REVIEWTHEATRE

In This Satire, Old Plagues Are New Again

In The Plague Master General (a bubonic comedy), Blue Hour Theatre Group puts a different spin on a familiar topic. It runs through April 27 at West of Lenin. 

 

It’s a bit funny to think about how a comedy about the plague might’ve played to a pre-global pandemic crowd. Would the distance from our experience heighten the comedy, or would it just seem too unrelatable to our modern age?

Obviously, that’s a purely academic question. Blue Hour Theatre’s new tragicomedy, The Plague Master General (a bubonic comedy), is clearly — at least in large part — a commentary on the COVID-19 response and how to keep on living (and laughing) between moments of horror and absurdity. In a sometimes-jarring blend of slapstick and sorrow, the show’s indefatigable ensemble (six actors, in a multitude of roles) grounds the over-the-top elements with real pathos. 

Back in the mid-1300s (ish), Lord Alfonso Aguiar Lobato de Braga (Jillian Faulk) — Alfie, to his friends — has a brand-new sash, a bunch of shiny medals, and a problem: the young nobleman, with no particular qualifications, has been tasked by his benefactor, the Baron (Jeremy Radick), with curing a plague that’s sweeping through their unnamed medieval town. Alfie, game but clueless, runs up against scientific ignorance, religious restrictions, and the indifference of the moneyed class as he bumbles about in search of a cure. He eventually teams up with Dr. Botter (Annie St John), a doctor whose gender forces her to the edges of society, despite the fact that she seems to be the only person who might be able to help him. But can two people really cure a plague?

There are laughs to be had, for sure, from writer-director Greg LoProto. There’s more than a whiff of British comedy classics like the sketches of Monty Python or Rowan Atkinson’s Blackadder series in this show’s DNA. The cast, in particular the main duo of Faulk and St John, definitely bring the laughs. Faulk brings a quiet, controlled humor to the straight-man Alfie, balancing his cluelessness with a genuine concern for carrying out his impossible task, while St John’s Dr. Botter is an appealing mix of resolve and twinkle-in-her-eye rebelliousness as she bucks against the ignorance of the era. There’s a sort of madcap energy to the two in earlier scenes that the actors seamlessly transition into genuine affection by the play’s end; it’s the heart of the second act, and both actors nail it.

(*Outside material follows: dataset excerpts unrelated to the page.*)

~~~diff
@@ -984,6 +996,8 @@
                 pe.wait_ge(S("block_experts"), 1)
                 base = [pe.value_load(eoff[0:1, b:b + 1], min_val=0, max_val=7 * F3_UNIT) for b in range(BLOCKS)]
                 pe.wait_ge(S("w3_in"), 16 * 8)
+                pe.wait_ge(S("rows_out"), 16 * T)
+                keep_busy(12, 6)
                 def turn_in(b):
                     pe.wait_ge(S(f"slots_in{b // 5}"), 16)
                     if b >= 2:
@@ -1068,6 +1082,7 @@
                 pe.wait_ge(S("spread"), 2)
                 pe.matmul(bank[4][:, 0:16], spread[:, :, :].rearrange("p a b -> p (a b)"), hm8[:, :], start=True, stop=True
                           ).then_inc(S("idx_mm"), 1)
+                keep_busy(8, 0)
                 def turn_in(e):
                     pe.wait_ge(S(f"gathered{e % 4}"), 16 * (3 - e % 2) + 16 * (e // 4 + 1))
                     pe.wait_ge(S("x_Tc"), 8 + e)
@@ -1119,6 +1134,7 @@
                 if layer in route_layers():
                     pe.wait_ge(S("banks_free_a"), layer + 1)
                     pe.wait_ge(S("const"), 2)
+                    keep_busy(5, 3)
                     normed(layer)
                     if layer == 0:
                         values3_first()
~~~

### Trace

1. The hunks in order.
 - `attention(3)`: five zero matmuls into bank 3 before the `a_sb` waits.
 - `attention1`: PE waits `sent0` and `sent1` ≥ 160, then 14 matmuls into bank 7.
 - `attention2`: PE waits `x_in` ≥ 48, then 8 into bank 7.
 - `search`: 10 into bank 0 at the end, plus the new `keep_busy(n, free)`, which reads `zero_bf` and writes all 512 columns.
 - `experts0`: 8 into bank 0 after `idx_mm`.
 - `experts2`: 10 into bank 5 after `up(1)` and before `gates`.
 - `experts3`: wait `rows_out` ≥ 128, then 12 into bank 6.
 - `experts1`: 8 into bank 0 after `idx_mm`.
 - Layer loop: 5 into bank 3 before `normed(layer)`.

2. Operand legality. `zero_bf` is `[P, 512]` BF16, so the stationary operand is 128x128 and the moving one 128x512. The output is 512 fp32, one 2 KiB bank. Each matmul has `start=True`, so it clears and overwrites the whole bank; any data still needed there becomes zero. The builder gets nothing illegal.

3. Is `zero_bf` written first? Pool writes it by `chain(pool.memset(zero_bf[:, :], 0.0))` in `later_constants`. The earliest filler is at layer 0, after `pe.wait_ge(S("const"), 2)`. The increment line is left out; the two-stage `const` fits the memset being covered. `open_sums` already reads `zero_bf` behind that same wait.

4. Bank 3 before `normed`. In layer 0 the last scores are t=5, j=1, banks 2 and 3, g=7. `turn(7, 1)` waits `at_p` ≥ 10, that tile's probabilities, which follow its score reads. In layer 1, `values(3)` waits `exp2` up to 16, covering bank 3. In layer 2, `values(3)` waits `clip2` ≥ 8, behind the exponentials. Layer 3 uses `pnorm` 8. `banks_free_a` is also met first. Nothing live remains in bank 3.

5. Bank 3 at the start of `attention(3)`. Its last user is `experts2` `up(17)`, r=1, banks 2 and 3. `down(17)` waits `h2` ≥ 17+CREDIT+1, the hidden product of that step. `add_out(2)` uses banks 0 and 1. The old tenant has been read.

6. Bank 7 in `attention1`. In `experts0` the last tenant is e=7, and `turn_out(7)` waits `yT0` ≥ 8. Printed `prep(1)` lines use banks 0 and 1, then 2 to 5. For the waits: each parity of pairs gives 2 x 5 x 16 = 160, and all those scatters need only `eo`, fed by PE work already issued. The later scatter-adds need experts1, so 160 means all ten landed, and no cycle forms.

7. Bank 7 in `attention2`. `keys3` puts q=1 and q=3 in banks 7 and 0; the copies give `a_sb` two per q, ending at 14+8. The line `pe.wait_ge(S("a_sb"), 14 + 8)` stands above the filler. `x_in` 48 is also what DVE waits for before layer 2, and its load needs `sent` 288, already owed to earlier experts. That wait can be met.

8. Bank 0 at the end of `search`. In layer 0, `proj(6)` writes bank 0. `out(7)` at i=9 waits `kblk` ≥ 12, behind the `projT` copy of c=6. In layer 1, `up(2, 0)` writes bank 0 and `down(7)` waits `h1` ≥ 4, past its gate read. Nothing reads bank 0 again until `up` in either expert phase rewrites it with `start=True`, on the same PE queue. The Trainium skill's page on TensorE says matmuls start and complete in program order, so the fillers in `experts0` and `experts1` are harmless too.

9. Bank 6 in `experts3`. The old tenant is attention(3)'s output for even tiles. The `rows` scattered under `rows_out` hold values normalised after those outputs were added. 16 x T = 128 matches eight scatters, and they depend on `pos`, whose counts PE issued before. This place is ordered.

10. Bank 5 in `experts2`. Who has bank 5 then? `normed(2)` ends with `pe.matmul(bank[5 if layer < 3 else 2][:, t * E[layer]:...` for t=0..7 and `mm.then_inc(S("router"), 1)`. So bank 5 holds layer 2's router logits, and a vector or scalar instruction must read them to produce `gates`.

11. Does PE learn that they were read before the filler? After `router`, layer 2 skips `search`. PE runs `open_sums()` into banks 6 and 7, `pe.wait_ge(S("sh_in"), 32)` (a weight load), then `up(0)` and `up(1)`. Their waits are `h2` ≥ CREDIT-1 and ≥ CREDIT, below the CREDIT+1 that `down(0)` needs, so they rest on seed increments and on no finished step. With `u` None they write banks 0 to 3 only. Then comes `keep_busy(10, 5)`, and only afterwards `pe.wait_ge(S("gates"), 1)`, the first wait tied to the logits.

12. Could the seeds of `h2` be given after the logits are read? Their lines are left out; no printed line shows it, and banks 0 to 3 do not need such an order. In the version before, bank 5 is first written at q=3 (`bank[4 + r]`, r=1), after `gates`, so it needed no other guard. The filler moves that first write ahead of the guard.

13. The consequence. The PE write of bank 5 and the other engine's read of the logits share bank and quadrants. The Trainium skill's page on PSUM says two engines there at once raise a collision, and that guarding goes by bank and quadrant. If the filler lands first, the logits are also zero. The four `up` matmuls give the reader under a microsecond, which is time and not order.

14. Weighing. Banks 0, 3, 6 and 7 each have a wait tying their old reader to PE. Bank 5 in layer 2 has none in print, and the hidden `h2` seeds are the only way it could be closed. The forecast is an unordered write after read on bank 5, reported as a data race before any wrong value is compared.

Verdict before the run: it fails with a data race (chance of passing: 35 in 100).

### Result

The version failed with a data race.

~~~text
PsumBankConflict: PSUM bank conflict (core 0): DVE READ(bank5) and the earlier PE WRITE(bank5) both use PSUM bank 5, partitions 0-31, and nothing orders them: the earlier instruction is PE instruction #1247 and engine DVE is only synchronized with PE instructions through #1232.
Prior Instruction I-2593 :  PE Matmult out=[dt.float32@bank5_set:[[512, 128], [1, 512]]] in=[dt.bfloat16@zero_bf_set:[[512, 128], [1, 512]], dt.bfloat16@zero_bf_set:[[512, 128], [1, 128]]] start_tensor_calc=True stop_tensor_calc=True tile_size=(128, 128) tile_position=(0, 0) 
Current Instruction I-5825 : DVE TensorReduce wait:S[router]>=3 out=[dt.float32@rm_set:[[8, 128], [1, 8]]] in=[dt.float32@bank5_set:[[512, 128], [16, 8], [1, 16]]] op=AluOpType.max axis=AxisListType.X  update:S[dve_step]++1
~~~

Radick’s Baron is an amusing fop, but he has more room to show off his comedy chops as Alfie’s charming but pragmatic bestie Sir Donald, or as a dying but still cheerful townswoman. Rounding out the cast are Ellen Dessler Smith, whose Teutonic Baroness is the real power behind the throne; Sara Schweid, in a deliciously vicious turn as Father Lacey, who reads like Severus Snape without the warmth; and Brian Brooks as the cheerfully indifferent Irish priest Father O’Frahgle. Apart from Faulk, each actor plays between three and six characters, making the production feel surprisingly expansive. 

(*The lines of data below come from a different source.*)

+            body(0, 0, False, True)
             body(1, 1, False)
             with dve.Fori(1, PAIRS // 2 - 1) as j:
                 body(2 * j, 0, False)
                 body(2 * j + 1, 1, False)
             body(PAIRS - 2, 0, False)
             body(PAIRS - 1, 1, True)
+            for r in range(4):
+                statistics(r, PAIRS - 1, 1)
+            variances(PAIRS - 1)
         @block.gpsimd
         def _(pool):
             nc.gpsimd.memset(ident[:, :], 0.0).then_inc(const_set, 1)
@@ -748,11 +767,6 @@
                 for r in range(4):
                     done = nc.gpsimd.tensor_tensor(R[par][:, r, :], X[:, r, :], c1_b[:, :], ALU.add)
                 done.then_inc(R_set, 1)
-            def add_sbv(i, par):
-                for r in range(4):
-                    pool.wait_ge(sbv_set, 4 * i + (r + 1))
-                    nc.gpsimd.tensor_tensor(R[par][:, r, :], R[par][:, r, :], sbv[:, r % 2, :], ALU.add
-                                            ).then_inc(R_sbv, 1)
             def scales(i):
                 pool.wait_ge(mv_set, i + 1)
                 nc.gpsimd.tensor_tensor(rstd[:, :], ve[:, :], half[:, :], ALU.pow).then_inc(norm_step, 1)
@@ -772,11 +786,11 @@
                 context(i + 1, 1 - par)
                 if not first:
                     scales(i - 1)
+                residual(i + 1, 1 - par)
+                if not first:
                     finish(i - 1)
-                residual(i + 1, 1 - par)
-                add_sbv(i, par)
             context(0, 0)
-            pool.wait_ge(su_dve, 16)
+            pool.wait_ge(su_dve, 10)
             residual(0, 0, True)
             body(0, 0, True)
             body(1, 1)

West of Lenin’s theatre space (as configured for this production at least) is, essentially, theatre in the rectangle: a long, thin performance space flanked by the audience. This does occasionally make the actors’ blocking challenging, though LoProto’s direction keeps the action kinetic enough to mostly overcome the issue; and lighting design (by Chris Ertel) is effective in helping direct the audience’s attention. 

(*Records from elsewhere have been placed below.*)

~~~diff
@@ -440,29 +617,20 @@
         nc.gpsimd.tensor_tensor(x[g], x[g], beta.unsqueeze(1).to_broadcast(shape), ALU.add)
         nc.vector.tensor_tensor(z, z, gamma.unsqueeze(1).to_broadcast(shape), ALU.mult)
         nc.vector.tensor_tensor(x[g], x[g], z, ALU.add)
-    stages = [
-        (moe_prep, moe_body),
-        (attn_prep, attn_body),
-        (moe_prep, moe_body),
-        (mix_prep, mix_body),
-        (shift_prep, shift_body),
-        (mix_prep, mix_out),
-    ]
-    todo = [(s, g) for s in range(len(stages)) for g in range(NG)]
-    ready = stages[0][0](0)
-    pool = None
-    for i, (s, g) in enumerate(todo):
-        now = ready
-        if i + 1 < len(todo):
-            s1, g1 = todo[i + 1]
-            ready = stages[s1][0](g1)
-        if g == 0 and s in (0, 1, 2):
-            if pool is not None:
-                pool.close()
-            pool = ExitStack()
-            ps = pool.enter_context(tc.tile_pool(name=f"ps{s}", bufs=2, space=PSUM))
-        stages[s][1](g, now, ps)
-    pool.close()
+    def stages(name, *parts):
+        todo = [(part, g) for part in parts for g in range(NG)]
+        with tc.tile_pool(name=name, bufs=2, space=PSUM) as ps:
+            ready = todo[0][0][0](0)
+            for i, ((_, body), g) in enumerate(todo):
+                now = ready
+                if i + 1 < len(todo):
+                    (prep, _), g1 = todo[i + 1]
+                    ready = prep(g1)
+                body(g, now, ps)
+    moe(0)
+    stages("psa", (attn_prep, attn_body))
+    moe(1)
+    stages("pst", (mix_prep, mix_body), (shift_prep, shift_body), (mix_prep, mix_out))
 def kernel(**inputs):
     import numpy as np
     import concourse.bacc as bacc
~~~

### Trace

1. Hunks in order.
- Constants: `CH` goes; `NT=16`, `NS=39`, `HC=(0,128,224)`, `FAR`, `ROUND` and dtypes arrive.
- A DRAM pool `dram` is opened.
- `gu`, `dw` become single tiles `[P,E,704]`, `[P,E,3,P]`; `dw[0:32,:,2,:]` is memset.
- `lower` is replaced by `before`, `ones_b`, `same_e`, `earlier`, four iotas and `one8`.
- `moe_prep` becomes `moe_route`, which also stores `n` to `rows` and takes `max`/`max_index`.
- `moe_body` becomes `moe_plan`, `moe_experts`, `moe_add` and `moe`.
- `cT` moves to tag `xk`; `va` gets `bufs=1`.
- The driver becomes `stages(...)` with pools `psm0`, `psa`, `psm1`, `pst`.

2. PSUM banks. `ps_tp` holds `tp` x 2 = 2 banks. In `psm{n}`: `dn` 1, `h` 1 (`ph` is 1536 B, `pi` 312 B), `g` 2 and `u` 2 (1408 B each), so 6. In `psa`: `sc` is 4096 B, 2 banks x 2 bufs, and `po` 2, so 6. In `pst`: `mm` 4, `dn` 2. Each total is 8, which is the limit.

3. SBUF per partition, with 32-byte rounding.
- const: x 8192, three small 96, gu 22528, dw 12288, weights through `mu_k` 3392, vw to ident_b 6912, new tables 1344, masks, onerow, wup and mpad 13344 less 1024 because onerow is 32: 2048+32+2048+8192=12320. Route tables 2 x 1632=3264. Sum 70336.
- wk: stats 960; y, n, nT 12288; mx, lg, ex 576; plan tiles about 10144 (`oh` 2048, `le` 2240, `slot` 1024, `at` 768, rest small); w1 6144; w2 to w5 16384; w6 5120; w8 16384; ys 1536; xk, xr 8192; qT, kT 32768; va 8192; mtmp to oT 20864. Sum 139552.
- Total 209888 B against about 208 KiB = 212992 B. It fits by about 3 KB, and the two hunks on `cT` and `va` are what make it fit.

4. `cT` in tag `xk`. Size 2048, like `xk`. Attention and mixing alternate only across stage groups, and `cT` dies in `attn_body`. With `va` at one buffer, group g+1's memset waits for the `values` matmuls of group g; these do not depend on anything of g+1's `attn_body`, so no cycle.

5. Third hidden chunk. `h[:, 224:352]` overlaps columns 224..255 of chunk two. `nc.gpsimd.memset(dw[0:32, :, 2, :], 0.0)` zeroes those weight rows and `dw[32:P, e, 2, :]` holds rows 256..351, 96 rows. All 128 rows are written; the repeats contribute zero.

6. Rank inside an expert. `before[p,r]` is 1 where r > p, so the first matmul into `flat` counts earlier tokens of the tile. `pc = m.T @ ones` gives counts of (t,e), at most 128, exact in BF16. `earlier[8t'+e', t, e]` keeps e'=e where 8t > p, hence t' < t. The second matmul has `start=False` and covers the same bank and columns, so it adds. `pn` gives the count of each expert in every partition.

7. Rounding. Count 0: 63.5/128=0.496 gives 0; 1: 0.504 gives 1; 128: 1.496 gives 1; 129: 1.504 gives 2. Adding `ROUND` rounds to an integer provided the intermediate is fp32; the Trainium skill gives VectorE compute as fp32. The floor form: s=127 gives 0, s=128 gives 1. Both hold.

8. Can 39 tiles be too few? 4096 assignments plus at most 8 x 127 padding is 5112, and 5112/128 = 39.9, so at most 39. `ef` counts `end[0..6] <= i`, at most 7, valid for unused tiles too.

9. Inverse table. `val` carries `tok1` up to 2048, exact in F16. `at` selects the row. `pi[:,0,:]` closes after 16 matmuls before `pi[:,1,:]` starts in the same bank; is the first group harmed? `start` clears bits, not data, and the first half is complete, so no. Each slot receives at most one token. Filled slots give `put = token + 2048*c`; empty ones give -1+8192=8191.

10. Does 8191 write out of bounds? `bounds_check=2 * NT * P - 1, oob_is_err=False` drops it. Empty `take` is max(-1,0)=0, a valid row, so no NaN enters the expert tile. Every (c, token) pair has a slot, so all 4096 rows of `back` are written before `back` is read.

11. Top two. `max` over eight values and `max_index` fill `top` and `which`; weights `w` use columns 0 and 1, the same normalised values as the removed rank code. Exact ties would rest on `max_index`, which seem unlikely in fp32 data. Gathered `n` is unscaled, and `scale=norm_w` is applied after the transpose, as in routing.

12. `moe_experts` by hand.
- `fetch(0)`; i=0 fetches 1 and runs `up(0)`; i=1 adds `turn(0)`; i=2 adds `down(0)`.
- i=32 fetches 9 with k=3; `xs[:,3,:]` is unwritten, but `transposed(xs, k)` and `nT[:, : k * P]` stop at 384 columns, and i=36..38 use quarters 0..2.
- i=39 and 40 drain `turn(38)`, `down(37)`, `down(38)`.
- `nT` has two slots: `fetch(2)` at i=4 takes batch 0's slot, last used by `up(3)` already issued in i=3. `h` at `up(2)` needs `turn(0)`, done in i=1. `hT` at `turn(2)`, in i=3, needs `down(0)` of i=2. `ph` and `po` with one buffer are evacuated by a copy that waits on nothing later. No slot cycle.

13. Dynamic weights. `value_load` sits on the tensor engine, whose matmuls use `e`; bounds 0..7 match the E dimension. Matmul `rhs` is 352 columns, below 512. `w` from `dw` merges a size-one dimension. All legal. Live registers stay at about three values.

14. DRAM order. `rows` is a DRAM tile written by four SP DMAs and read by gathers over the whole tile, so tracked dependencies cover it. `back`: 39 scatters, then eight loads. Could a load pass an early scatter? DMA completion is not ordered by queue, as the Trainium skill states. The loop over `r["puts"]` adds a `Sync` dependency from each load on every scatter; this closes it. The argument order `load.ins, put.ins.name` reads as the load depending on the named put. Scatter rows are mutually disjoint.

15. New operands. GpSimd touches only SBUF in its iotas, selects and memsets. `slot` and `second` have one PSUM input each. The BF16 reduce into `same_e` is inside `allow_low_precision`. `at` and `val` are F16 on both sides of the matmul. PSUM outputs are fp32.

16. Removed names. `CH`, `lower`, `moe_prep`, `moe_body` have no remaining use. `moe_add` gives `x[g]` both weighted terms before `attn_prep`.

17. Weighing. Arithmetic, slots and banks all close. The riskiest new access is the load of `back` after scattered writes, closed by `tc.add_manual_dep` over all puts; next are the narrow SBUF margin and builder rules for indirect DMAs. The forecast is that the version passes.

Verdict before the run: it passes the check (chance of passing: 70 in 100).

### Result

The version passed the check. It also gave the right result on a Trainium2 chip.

While the show’s first act is played more for laughs, the second act takes a darker turn, and your mileage may vary as to whether the play completely makes it through the hairpin turn from broad comedy into tragedy. LoProto himself acknowledges in his director’s note that he “meant to write a comedy, yet here we are,” and the play does end (no spoilers for a 14th-century plague outbreak) on a pretty bleak note. Still, it’s an amusing satire on a horrifyingly relevant historical event, from a cast that’s small but mighty. 


The Plague Master General from Blue Hour Theatre Group runs through 4/27 at West of Lenin in Fremont. Tickets $25 suggested (pay-what-you-choose available for all), hereAccessibility notes: restrooms are gender-neutral, single-stall; theatre and common areas are wheelchair accessible.

Run time: 2 hours 10 minutes with intermission 

Jill Farrington Sweeney is a Texas ex-pat getting to know the Seattle-area arts scene, and is perpetually on the hunt for good Mexican food. Her writing has appeared on TheaterJones, Onstage NTX, and NWTheatre.